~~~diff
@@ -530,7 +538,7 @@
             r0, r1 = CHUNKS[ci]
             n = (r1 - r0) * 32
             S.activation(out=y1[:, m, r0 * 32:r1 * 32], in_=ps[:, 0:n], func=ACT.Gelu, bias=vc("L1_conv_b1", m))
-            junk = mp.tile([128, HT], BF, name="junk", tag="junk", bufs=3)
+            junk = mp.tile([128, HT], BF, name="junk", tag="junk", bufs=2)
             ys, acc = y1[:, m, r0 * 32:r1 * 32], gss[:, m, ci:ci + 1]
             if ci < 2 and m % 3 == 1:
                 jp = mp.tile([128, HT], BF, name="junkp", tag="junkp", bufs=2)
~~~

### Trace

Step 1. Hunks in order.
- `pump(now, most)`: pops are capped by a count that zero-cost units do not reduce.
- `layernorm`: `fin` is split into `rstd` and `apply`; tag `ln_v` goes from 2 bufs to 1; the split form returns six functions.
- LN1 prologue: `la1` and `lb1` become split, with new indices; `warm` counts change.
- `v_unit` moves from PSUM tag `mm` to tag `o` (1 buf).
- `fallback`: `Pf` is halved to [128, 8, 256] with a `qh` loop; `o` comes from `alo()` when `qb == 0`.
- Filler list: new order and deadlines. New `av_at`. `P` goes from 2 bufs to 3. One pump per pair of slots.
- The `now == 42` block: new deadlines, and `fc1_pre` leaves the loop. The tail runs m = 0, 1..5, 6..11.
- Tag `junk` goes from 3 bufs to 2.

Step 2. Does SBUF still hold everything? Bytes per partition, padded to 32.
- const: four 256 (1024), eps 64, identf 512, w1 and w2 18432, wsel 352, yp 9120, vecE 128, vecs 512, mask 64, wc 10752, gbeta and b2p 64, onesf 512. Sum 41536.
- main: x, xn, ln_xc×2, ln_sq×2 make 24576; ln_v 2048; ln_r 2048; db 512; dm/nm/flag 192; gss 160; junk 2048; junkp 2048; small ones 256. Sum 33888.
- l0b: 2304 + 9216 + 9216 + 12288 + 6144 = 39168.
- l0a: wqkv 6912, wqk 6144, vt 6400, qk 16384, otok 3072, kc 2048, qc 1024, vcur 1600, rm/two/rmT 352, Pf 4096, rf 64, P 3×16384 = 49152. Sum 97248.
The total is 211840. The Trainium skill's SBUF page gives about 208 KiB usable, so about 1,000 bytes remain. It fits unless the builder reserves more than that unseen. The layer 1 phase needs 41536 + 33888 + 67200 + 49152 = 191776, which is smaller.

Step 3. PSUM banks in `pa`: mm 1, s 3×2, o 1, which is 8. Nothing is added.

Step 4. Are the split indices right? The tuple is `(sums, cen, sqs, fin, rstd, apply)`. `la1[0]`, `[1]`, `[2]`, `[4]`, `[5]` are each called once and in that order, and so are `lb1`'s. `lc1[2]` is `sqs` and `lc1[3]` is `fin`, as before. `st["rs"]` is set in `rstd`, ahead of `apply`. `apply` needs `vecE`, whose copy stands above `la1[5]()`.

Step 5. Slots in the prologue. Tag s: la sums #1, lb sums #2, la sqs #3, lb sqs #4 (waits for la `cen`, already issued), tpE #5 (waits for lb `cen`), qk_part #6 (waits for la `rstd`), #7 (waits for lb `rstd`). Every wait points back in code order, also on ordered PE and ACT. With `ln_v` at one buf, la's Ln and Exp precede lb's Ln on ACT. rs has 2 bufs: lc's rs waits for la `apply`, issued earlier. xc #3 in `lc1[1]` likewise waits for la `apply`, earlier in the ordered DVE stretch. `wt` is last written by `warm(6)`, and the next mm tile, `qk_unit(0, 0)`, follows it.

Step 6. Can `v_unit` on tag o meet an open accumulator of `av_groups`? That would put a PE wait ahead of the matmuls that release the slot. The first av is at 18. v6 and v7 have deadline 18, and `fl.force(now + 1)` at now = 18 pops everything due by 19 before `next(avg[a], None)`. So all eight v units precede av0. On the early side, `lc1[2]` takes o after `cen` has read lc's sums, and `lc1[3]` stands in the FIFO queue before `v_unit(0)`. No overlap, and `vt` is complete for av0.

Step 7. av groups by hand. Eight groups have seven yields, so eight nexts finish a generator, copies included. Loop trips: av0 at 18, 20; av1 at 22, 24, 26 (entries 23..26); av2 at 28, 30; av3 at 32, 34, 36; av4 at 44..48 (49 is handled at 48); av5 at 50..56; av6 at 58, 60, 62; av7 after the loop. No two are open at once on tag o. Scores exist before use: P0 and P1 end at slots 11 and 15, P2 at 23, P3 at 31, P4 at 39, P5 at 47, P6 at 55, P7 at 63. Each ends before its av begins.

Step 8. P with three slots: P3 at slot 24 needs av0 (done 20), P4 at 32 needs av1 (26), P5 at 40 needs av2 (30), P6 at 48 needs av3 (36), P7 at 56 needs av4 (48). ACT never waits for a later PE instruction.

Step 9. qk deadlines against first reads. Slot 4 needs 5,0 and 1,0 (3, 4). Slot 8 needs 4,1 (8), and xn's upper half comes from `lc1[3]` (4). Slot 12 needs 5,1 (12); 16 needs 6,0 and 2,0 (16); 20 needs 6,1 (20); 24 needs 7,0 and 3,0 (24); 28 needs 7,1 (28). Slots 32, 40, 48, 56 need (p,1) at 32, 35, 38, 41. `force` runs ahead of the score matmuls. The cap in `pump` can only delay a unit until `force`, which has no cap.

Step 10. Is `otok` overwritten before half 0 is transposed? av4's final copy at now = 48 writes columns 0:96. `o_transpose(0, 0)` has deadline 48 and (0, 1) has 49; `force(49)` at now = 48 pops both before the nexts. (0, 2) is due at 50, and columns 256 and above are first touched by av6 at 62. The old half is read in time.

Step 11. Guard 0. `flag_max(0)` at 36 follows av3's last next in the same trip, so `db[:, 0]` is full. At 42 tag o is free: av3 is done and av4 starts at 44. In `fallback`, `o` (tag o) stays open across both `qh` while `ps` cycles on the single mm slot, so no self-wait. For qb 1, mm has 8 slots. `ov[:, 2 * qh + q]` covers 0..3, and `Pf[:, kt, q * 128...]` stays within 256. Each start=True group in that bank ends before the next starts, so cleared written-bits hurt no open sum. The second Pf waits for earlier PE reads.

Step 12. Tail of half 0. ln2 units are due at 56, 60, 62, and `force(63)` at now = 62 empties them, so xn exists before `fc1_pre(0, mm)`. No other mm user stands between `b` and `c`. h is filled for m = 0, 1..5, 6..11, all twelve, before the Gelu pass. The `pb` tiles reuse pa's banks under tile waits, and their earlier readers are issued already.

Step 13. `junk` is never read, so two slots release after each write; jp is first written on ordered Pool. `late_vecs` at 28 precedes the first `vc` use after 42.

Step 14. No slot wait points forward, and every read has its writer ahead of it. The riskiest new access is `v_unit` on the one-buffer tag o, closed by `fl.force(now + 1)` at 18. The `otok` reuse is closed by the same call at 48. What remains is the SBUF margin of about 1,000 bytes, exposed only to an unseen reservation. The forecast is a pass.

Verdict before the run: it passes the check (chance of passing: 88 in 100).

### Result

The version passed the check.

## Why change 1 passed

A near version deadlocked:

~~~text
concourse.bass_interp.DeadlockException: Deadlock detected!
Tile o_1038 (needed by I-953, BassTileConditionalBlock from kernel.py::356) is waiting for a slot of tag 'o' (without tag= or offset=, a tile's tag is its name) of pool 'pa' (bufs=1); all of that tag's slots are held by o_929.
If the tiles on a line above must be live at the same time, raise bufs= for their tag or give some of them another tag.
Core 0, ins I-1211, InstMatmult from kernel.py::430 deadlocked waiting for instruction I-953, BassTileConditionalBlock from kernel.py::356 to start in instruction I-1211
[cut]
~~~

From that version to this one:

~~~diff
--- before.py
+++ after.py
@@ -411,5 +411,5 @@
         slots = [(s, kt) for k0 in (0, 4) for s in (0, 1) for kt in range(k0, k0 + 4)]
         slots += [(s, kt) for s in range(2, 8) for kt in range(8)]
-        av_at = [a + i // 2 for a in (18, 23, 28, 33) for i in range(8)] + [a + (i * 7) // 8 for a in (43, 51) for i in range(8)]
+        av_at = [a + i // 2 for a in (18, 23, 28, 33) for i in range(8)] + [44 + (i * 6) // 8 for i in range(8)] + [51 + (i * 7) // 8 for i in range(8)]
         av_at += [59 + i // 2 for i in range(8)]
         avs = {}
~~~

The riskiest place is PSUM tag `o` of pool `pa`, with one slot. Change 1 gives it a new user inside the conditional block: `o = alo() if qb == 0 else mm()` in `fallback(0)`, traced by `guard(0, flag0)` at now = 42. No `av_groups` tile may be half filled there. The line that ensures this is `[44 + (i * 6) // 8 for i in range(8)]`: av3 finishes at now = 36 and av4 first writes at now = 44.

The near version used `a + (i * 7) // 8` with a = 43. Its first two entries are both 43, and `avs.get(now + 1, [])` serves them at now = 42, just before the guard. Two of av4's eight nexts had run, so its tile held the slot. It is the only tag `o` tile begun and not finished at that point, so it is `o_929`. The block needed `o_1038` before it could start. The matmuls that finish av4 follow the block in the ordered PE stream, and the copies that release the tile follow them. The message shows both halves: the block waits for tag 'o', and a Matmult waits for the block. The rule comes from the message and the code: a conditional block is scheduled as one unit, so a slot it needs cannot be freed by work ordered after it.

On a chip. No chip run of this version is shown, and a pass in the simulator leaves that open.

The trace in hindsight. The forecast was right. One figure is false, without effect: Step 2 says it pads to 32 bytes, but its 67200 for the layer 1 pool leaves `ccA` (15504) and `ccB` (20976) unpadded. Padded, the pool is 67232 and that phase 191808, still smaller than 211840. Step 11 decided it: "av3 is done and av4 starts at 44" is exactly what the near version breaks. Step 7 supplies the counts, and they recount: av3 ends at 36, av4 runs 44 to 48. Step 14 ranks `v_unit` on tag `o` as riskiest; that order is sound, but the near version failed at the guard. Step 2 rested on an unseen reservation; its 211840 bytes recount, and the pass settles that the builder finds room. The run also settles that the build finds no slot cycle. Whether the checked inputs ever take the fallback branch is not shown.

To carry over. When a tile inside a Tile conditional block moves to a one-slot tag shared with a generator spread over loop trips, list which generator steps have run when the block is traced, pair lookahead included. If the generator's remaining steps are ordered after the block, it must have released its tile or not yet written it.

INSTRUCTIONS FOR THE TASK: Using only the listing above, restate exactly the lines from the line containing "- main: x, xn, ln_xc×2, ln_sq×2" through the line containing "- l0a: wqkv", both included.

SOLUTION TO THIS TASK:
- main: x, xn, ln_xc×2, ln_sq×2 make 24576; ln_v 2048; ln_r 2048; db 512; dm/nm/flag 192; gss 160; junk 2048; junkp 2048; small ones 256. Sum 33888.
- l0b: 2304 + 9216 + 9216 + 12288 + 6144 = 39168.
- l0a: wqkv 6912, wqk 6144, vt 6400, qk 16384, otok 3072, kc 2048, qc 1024, vcur 1600, rm/two/rmT 352, Pf 4096, rf 64, P 3×16384 = 49152. Sum 97248.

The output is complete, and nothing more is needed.